Ah, so maybe that line should have N^2, and

self.amplitude_E = np.sqrt(self._generate_power_array(p_E))/pixel_size

should be

dk = 2.*np.pi/(nx*pixel_size)
self.amplitude_E = np.sqrt(self._generate_power_array(p_E))*dk

and in the end, the difference from what we have now is that the amplitudes go up by a factor of 2pi and the PS go up by (2pi)^2. Implications for my tests:

(1) variance for Gaussian P(k): my results had been too high by a factor of 2pi, so now they will be too high by even more than that. Oops. Although, given the formalism you presented, my expectations in section 4.1 may have been wrong. I need to read more carefully to see whether that's true.

(2) variance for flat P(k): was right, will now be too high (unless my expectations were also wrong).

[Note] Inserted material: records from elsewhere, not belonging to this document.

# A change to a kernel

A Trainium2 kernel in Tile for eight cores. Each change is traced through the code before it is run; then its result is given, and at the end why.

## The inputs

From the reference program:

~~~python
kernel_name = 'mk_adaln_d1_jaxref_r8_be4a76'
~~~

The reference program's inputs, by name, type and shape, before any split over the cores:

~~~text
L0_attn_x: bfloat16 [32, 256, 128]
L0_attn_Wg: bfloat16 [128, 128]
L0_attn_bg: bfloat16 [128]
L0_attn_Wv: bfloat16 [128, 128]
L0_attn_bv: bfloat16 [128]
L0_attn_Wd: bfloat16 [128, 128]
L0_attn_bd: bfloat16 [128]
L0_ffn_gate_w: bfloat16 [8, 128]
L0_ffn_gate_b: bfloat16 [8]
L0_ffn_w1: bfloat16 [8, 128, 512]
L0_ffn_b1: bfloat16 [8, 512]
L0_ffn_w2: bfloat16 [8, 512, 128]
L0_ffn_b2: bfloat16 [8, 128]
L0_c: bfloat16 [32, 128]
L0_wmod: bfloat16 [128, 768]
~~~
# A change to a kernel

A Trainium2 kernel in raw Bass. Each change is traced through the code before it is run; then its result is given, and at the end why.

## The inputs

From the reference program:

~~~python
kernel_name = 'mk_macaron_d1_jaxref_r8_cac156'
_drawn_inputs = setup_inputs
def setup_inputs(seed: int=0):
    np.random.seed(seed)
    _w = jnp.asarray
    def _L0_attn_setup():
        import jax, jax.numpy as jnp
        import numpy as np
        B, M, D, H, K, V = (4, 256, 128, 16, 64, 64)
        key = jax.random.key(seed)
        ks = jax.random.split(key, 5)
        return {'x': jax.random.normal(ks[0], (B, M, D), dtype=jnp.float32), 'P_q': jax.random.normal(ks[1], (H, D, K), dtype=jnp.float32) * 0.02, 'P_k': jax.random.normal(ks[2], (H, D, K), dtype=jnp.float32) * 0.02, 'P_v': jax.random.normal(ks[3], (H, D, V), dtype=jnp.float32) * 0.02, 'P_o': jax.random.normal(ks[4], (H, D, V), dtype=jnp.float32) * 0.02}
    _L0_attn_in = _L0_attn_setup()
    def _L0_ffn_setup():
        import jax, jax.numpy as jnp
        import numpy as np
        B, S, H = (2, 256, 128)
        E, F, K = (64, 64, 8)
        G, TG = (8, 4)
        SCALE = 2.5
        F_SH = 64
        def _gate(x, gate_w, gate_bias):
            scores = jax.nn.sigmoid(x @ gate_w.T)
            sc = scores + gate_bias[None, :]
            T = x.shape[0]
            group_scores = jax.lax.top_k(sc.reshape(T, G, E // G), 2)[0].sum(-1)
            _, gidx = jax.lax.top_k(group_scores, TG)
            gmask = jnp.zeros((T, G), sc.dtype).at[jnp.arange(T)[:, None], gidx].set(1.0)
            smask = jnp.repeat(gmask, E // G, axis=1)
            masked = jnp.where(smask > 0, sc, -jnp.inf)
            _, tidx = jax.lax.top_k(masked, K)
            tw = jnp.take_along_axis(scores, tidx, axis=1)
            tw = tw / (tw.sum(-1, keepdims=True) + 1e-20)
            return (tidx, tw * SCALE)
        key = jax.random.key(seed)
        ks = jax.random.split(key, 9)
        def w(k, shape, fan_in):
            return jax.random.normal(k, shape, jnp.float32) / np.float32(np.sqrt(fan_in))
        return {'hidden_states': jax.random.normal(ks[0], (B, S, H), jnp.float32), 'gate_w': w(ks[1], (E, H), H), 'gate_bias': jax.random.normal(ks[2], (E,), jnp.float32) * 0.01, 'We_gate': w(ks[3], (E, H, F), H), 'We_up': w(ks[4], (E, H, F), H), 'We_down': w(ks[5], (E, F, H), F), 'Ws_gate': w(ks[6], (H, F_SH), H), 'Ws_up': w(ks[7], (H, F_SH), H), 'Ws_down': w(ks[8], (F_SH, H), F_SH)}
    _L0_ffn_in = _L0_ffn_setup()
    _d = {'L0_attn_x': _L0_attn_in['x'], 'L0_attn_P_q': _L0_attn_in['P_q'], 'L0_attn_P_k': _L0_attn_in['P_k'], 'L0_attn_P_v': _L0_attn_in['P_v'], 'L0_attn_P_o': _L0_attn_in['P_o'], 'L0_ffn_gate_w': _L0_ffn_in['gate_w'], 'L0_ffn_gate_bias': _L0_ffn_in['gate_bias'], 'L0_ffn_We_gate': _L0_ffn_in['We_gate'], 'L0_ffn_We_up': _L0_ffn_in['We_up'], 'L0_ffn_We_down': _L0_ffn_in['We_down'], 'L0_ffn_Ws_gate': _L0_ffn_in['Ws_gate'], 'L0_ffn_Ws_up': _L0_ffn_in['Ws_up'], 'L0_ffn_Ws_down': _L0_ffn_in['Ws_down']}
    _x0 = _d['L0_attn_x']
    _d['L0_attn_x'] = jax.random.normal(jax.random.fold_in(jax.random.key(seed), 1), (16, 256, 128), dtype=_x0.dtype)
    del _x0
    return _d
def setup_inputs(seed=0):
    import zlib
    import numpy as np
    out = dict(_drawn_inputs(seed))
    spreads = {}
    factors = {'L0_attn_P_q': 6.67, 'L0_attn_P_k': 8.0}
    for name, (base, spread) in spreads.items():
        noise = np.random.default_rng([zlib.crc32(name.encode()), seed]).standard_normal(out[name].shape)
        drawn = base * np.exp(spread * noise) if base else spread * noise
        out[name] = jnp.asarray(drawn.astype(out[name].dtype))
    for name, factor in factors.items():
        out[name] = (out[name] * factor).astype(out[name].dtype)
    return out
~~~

(3) P(k) itself: new results will be too high. I think.

Hmmm.

barnabytprowe commented 11 years ago

Hi Rachel,

I've pushed a modified version of the lensing_engine.tex document, which completes my derivation. In the end, I get that you were right all along simply to divide by the grid spacing d! So, given that I hadn't been keeping properly up-to-date with the flat P(k) case and didn't realise it was now working, this is something encouraging. This doesn't yet fix the discrepancy of 2 pi between case 1) and 2) above taken at face value. I'm at something of a loss to explain that, but this process was very useful for me, and so maybe I'll take a look back at Section 4.1 to see if I see anything that might explain it.

rmandelb commented 11 years ago

Okay, I really need to sit and digest this, but I'm happy that we didn't need a 2pi in there, as that makes 2/3 of our cases worse!

On Feb 11, 2013, at 9:17 PM, Barnaby Rowe notifications@github.com wrote:

Hi Rachel,

I've pushed a modified version of the lensing_engine.tex document, which completes my derivation. In the end, I get that you were right all along simply to divide by the grid spacing d! So, given that I hadn't been keeping properly up-to-date with the flat P(k) case and didn't realise it was now working, this is something encouraging. This doesn't yet fix the discrepancy of 2 pi between case 1) and 2) above taken at face value. I'm at something of a loss to explain that, but this process was very useful for me, and so maybe I'll take a look back at Section 4.1 to see if I see anything that might explain it.

— Reply to this email directly or view it on GitHub.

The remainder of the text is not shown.